OUTCOME: Three major causes of communication breakdowns:
1. What You Assumed Would Happen (assumptions)
You have ideas about how people will act and what they will say prior to any given situation. Then, when in the situation, you judge what is right and good based on what you assumed would happen. Your assumptions keep you locked into a point of view that keeps you from seeing what else is possible.
2. What Didn’t Happen (expectations)
You also judge people based on how much their behavior differed from what you desired to occur, whether you had any idea how they would respond or not. If you do not get what you want, especially personally (respect, understanding, appreciation, attention, love, control, safety, praise, time or space), your brain will be consumed with finding faults and looking for either ways to attack someone or ways to escape from the situation.
3. What Happened in Your Point of View (perception)
Everyone sees and interprets situations differently based on past experiences and current knowledge. Add this selective perspective to your assumptions and desires and you will find that misunderstandings are inevitable.
TIPS:
1. Quiz your brain.
a. Ask yourself if you have any assumptions about the situation that might get in the way of seeing new possibilities.

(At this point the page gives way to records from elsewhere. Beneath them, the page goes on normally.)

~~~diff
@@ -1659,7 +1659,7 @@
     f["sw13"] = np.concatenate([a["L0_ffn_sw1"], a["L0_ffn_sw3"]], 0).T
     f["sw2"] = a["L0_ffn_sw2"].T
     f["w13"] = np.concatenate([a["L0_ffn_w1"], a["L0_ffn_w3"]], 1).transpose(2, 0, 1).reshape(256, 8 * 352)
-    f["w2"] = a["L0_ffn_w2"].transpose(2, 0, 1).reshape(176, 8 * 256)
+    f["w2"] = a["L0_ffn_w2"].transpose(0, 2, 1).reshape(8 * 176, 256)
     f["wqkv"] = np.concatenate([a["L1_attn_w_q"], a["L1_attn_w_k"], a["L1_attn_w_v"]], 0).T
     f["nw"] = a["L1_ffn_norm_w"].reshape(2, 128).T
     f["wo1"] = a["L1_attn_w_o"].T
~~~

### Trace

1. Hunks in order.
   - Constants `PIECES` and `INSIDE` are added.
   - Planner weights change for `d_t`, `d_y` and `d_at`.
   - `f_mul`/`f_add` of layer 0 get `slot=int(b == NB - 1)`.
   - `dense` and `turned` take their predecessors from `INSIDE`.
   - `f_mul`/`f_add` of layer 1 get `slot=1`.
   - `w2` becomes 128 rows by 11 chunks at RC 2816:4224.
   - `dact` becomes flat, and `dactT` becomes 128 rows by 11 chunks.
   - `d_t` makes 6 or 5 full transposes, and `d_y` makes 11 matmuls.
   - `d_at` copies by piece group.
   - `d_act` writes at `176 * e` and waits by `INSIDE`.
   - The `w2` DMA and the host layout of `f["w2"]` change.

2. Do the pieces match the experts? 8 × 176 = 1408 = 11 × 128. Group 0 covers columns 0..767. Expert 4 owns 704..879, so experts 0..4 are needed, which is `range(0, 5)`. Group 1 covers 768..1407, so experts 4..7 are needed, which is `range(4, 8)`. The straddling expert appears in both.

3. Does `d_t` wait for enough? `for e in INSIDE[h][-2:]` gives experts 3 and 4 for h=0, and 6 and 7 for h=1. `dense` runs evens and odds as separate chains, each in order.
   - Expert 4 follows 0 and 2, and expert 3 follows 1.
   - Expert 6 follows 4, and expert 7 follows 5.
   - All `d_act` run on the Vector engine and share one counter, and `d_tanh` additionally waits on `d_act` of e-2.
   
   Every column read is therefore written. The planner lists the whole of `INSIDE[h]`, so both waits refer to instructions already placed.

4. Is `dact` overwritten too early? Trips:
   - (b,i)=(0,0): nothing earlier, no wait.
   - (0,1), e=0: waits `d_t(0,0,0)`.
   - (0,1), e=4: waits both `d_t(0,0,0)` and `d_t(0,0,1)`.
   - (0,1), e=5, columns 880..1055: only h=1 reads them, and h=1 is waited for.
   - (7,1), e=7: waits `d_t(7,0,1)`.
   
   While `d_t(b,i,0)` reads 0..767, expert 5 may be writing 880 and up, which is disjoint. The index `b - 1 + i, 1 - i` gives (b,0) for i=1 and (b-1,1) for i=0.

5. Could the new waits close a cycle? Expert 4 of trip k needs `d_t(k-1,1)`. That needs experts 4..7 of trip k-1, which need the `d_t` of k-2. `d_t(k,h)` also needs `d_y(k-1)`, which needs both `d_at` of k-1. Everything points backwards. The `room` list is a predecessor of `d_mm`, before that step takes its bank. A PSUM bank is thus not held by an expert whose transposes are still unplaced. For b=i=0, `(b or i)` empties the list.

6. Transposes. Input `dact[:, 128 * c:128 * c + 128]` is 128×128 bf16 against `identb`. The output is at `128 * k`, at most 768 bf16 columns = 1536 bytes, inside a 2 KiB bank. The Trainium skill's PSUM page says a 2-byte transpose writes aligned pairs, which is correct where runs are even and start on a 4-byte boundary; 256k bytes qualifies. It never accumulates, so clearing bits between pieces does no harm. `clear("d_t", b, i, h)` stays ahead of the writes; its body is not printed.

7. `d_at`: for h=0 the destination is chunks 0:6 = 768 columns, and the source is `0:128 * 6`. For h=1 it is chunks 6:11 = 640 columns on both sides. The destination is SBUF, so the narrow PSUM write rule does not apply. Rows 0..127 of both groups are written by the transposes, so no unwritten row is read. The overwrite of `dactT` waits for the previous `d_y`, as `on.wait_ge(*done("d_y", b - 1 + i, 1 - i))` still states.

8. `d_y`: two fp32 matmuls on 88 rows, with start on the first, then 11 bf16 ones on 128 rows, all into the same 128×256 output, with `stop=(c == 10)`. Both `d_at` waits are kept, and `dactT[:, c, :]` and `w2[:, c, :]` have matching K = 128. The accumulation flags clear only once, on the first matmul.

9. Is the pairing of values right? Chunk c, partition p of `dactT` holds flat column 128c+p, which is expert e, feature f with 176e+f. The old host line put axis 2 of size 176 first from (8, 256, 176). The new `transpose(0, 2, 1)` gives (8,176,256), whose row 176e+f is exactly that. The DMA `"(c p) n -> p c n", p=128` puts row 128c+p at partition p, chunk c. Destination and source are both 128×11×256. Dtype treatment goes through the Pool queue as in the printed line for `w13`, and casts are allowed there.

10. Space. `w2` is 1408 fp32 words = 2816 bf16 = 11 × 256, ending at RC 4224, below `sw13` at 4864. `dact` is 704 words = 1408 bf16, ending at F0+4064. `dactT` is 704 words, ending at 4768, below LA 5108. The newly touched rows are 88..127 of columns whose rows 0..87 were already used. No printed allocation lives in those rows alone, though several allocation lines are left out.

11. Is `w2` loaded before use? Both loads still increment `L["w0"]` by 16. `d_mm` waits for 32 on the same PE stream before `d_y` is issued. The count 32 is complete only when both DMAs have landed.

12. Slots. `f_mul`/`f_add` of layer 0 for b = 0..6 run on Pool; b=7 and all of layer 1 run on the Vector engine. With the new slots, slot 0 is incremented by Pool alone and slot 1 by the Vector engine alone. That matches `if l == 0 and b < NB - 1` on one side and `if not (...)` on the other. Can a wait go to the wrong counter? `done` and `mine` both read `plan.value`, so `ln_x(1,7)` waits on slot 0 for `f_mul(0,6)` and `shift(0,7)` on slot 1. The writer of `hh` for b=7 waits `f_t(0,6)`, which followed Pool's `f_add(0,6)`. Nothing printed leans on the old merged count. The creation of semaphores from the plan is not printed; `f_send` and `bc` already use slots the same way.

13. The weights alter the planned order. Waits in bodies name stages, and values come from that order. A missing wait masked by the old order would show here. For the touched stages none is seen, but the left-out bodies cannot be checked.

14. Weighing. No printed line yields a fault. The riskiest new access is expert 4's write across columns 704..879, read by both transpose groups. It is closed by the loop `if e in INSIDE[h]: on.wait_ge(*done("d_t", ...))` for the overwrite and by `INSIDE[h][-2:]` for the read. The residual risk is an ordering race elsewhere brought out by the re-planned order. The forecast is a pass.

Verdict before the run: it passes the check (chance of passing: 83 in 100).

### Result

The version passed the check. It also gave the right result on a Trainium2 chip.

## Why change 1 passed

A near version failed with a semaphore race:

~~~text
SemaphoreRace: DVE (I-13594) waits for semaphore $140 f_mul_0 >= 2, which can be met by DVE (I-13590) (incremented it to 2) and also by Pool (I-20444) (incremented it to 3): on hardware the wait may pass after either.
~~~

b. Ask your body what emotional state it is feeling in the moment. If you sense any anger or fear in your body (check in with your stomach, your chest and your throat), ask yourself what you wanted to happen that did not. Be honest. No matter if you see yourself as a logical, non-emotional person, you are human meaning your social needs supersede your logical analysis. If you discover what you wanted to happen but did not, ask yourself if you can ask for what you socially need. If not, can you get your needs met in another way?
2. Explain your reactions more than you think you need to. Describe your point of view. Ask others to describe why they are thinking, acting and feeling in the moment. Be curious. Accept differences as a matter of course. Then be willing to negotiate desired outcomes based on what everyone wants and needs.
3. Expect the unexpected. Rarely do things turn out as we expected or assumed. Yet we still react when what happens doesn’t match what we wanted or hoped for. On the other hand, if you expect twist and turns in any situation, then you have less to protect. Go with the flow and life will feel much smoother.
Although you may not be able to see eye to eye, you can see brain to brain with better communication habits.